Look at chapter 4 of the User Manual if you need more information on how to compile, build and install Numdiff.

TODO

Known issues

If you use gcc 4.7.2 or clang 3.3 to compile and build Numdiff (but other versions of these compilers could also be affected by this issue), do not run configure with --enable-optimization and do not set the environment variable CFLAGS to -O, -O1, -O2, etc., unless you also use --disable-gmp. If you enable the optimized build of the code while keeping GMP-based multiple precision arithmetic active, then the executable of Numdiff you get will not run properly (long execution time with overloading of the processor).

License

Numdiff (also written numdiff) is free software: you can redistribute it and/or modify it under the terms of the GNU General Public License as published by the Free Software Foundation, either version 3 of the License, or (at your option) any later version.

Numdiff is distributed in the hope that it will be useful, but WITHOUT ANY WARRANTY; without even the implied warranty of MERCHANTABILITY or FITNESS FOR A PARTICULAR PURPOSE. See the GNU General Public License for more details.

You should have received a copy of the GNU General Public License along with this program.
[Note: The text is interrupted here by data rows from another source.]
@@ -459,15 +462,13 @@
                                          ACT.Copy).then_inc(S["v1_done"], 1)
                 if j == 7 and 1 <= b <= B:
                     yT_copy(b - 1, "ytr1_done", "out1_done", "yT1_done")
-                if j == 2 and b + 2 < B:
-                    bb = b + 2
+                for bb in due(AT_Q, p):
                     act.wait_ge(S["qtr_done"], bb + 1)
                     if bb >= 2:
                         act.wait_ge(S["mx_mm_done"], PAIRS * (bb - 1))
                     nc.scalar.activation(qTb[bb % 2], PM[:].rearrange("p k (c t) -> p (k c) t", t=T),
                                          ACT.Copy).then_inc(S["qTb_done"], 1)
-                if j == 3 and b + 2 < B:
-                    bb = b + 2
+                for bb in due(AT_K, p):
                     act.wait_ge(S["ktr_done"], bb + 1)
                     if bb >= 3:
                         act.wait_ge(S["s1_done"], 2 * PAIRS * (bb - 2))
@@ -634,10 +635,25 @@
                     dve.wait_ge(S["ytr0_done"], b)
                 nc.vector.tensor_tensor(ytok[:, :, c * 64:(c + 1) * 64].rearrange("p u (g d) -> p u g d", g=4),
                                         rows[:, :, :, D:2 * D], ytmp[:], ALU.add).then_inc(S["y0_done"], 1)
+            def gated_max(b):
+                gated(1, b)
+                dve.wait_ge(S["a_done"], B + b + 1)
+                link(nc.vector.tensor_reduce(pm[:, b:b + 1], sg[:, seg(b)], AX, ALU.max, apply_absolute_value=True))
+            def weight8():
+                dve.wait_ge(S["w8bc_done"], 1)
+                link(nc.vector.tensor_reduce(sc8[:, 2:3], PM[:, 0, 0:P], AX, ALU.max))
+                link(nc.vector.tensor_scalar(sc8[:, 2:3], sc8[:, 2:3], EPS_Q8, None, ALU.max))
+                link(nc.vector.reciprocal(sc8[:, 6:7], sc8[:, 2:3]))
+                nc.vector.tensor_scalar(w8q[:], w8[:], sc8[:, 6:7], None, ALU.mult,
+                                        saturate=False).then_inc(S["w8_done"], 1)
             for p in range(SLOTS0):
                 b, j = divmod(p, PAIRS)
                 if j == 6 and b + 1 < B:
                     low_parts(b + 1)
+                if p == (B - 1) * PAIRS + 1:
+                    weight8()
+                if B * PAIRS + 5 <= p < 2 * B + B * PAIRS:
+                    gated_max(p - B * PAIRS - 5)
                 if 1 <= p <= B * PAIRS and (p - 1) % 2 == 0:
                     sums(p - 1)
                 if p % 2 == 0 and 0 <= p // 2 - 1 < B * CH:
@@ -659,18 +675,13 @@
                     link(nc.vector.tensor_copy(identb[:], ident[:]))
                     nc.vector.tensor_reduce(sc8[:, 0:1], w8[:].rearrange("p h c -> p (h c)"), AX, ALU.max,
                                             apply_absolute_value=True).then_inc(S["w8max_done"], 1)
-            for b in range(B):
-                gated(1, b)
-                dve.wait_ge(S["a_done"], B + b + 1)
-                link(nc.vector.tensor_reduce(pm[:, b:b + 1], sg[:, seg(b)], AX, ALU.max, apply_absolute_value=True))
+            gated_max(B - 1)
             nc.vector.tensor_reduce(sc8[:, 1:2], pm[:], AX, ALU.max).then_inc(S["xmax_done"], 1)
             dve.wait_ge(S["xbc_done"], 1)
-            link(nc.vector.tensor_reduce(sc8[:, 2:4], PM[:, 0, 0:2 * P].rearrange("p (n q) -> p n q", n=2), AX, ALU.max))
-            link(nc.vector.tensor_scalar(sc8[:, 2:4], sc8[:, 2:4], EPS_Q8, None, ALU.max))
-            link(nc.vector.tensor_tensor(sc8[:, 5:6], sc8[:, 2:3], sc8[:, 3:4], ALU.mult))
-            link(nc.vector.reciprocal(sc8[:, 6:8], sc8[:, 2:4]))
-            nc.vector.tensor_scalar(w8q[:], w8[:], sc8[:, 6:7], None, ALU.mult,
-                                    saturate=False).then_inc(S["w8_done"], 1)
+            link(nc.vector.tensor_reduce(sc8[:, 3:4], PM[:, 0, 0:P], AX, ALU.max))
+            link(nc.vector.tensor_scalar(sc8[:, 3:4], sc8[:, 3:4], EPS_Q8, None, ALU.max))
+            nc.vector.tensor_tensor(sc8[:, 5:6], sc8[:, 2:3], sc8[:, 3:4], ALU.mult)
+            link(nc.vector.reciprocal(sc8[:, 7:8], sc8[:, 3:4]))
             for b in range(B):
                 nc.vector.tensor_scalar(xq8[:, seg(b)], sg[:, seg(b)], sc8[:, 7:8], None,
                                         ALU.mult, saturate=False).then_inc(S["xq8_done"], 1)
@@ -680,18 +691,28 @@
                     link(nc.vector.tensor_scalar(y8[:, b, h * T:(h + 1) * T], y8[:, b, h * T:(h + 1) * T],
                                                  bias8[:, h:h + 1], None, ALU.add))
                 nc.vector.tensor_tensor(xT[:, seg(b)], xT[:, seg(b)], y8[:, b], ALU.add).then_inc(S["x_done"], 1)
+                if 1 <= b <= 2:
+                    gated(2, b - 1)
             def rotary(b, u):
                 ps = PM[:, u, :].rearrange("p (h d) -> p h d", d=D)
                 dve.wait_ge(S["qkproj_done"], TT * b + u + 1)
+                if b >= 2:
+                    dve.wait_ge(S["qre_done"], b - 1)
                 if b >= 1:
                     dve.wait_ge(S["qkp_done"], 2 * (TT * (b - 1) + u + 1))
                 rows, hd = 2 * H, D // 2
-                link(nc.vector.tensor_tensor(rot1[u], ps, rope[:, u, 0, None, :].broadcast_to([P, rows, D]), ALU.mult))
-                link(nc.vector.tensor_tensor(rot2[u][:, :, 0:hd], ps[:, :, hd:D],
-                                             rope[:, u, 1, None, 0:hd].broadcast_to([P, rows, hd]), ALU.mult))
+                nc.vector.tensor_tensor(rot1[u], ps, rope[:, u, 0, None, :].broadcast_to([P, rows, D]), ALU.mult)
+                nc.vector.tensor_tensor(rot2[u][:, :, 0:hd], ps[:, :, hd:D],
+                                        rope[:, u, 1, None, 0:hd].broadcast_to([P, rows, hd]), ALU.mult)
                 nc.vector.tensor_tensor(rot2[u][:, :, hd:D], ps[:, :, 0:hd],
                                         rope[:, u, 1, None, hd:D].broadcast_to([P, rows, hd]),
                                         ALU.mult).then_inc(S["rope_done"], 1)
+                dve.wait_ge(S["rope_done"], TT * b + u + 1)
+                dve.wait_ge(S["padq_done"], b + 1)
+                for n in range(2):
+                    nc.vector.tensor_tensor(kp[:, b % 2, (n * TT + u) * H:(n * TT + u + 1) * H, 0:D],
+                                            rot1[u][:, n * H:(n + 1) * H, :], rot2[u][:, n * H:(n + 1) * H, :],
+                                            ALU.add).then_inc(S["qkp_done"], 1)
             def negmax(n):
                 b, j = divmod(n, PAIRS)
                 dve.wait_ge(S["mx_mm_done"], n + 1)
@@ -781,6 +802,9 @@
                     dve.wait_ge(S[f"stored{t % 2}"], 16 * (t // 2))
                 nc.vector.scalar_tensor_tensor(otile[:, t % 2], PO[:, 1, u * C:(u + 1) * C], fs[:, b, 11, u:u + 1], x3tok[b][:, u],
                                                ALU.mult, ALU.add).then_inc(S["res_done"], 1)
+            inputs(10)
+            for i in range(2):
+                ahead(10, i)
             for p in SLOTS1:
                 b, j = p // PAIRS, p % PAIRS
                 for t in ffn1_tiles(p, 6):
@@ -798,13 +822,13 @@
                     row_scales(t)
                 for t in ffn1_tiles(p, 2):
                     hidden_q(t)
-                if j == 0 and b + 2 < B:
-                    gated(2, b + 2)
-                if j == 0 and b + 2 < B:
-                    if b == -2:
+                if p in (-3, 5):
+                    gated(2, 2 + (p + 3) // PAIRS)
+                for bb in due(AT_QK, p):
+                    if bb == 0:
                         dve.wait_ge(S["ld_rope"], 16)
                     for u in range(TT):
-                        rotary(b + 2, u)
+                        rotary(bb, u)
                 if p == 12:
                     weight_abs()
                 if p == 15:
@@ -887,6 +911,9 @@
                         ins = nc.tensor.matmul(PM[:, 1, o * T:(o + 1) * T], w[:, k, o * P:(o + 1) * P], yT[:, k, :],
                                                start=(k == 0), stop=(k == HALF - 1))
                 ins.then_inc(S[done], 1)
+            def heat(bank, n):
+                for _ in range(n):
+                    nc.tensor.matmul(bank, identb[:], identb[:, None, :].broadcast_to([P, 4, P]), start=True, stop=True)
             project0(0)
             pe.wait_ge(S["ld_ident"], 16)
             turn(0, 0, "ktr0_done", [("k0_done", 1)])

If not, see http://www.gnu.org/licenses/.

Contact and Bug reports

Bug reports have to be sent to the address ivprimi@libero.it . Please, put Numdiff in the subject and indicate the version of the operating system you are running (in particular, do not forget to specify if it is a 32- or a 64-bit system), and, if you know it, the version of the compiler used to build Numdiff. Please write also whether your version of Numdiff uses the GNU MP library or not. Before writing an email be sure to run the latest stable version of Numdiff, I do not provide support for older versions.

Download and Documentation

The tar-gzipped archive with the source code of Numdiff can be downloaded from

http://savannah.nongnu.org/download/numdiff

The latest stable release of Numdiff is given by version 5.8.0. Together with the source code, the archive contains a very detailed user manual (in English). The manual, which has been written by using GNU Texinfo, is available in the following formats:

Permission is granted to copy, distribute and/or modify this manual under the terms of the GNU Free Documentation License, Version 1.3 or any later version published by the Free Software Foundation. A copy of the license is always included in the section entitled "GNU Free Documentation License". You can also obtain a copy of the GNU Free Documentation License from http://www.gnu.org/copyleft/.
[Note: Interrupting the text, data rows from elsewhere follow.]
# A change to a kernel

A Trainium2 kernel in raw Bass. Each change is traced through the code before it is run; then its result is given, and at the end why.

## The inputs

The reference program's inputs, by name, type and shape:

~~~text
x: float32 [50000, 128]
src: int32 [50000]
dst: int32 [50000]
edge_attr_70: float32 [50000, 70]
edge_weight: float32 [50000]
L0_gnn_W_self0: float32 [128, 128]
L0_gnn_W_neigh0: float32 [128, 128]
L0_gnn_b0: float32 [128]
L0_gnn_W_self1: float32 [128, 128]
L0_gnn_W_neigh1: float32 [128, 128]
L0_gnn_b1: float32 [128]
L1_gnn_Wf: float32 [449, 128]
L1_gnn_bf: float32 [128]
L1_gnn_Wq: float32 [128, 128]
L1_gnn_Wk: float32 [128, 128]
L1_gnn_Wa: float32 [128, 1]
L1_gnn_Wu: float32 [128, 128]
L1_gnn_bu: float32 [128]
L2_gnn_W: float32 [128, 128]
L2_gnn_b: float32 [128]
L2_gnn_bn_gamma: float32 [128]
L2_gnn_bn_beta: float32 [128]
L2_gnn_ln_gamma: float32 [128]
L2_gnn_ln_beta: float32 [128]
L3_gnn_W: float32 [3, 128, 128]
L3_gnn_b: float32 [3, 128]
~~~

The manual of Numdiff can also be browsed online here.

Acknowledgments

First I want to thank all the people till now involved in the Free Software community, starting from those ones directly involved in the GNU project (http://www.gnu.org). Without their great work, this little one would have never been done.

I have also to thank Aurelio Marinho Jargas (verde@aurelio.net), author of txt2tags (http://txt2tags.sf.net), a free (GPL'ed) and wonderful text formatting and conversion tool, which I used in writing this web page.

I want to thank Mr. Norman Clerman of Opcon Associates, Inc. for several suggestions he gave me to improve the readability and the effectiveness of the output produced by Numdiff. He also pointed out the need to implement a filter to resynchronize the lines between two files in case of addition or deletion of one or more lines. I have to give him credit for the urge to prepare the versions 4.x and 5.x of Numdiff.

Finally, I want to thank my friends Mariapia Palombaro, since she removed some errors while reviewing the first version of this document, and Paolo Caramanica, who suggested me to add more information to the output of the option -S of Numdiff.